Out of Downing Street, and unleashed from restrictions on second jobs, Boris Johnson is now earning more than any former UK prime minister in history. But where is that money coming from?
In 2019, Boris Johnson was celebrating an election win that few had forecast. With an 80-seat majority, he looked set to be the UK’s prime minister not just for one term, but perhaps a decade.
There was only one problem: he couldn’t afford to be prime minister. He had high outgoings and he’d seen a massive drop in his income.
While backbench MPs at Westminster are allowed to take on certain outside interests, ministers are banned from taking second jobs. The prime minister’s salary is just over £164,000 – roughly double the basic salary of an MP, and roughly five-times the UK’s median salary.
But it wasn’t enough. Here’s Tortoise’s political editor Cat Neilan.
“As prime minister Boris Johnson couldn’t turn to his usual sources – like the Daily Telegraph, where he had been earning £275,000 a year writing a weekly column.
So instead he turned to a distant cousin, Sam Blyth, who gave Johnson a loan guarantee of £800,000.

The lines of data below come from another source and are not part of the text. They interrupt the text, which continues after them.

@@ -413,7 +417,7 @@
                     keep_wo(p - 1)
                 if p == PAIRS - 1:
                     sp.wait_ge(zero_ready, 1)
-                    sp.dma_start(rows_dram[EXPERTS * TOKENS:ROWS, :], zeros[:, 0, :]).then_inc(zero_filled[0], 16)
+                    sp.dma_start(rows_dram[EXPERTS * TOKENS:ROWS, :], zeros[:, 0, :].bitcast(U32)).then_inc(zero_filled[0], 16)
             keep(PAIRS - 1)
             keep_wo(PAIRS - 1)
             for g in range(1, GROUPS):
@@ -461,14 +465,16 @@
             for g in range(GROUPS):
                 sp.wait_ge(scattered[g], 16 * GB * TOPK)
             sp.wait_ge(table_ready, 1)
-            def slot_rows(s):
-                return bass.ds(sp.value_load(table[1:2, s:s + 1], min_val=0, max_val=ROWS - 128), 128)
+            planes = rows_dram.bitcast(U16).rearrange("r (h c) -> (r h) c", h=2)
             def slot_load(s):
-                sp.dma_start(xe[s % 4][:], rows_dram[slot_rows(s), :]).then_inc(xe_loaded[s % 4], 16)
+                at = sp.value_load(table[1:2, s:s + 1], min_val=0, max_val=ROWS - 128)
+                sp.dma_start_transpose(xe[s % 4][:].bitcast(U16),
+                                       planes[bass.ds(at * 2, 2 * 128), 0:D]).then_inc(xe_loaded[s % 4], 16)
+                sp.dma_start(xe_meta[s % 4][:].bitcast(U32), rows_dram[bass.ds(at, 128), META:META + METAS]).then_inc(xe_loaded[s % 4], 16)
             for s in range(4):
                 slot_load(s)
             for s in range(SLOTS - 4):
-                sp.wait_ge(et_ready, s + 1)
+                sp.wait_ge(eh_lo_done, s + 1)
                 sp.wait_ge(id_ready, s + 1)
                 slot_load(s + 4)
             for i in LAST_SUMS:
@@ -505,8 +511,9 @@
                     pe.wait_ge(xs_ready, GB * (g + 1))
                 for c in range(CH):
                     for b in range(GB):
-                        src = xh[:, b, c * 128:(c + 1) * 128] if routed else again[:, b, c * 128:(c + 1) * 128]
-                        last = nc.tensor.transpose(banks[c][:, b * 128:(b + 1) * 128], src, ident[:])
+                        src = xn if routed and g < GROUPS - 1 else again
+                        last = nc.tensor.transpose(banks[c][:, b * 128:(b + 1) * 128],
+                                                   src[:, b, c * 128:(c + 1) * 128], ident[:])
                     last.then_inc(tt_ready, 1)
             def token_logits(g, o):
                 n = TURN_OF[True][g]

This was signed off by Simon Case, the most senior civil servant, who also advised Boris Johnson that because Sam Blyth was a family member – albeit a distant one – he didn’t have to declare this in his register of interests. Neither did he declare a £57,000 holiday provided by the same cousin.
But our investigation has found that this advice is disputed by others who work in the civil service and guard the rules. And that’s before we get to the question of who provided the loan that Sam Blyth was guaranteeing.”
Cat Neilan, Tortoise
The loan remains something of a mystery.
But even where declarations have been made for donations and earnings after Boris Johnson left Downing Street, we still don’t have the full story.
What we do know, thanks to the data compiled through Tortoise’s Westminster Accounts project, are the numbers:
- Boris Johnson has earned 85 per cent of all the outside pay generated by MPs this year. In the first six weeks of 2023, he has registered £3.7m.
- Since the last election, including donations, Johnson has declared £6.1m and counting.
- That’s more than twice the amount declared by Theresa May, the second highest earner, who totals £2.8m when including donations. The average MP has received about £19,250.
Boris Johson’s biggest sources of declared money this parliament are:
- £2.4 million from the Harry Walker speakers’ agency in New York; an advance for speeches not yet given
- More than £515,000 from HarperCollins, his publisher – an advance for a book not yet written;
- And £1 million from Christopher Harborne, an investor and Conservative donor based in Thailand.
That’s the biggest donation to an individual MP in British history, but little is known about the person who gave it or what for. Here’s Cat Neilan.
“Christopher Harborne gave millions to the Brexit Party, before swinging back to the Conservatives last year. He is big in the crypto world and owns businesses that lease private jets and provide aviation fuel.
He lives in Thailand under the name Chakrit Sakunkrit, which according to the Wall Street Journal was recently added to a list of names that the now-defunct Signature Bank “felt were trying to evade anti-money-laundering controls.”
Boris Johnson’s spokesman says all his declarations are made properly; Harborne hasn’t responded to our messages but we know from the Electoral Commission as well as Johnson’s team that he is a permitted donor. But all that really means is that he is on the UK’s electoral register. Despite calls from campaigners, including the Electoral Commission, our current system doesn’t give political donations a clean bill of health.”
Cat Neilan, Tortoise
This coming week, Boris Johnson will give evidence about whether he misled Parliament over the Downing Street parties during lockdown. It could determine once and for all whether he stages a comeback as Conservative leader.
But, in the meantime, Boris the brand continues to out-earn his colleagues, and push the limits on what is and isn’t declared, with apparent impunity.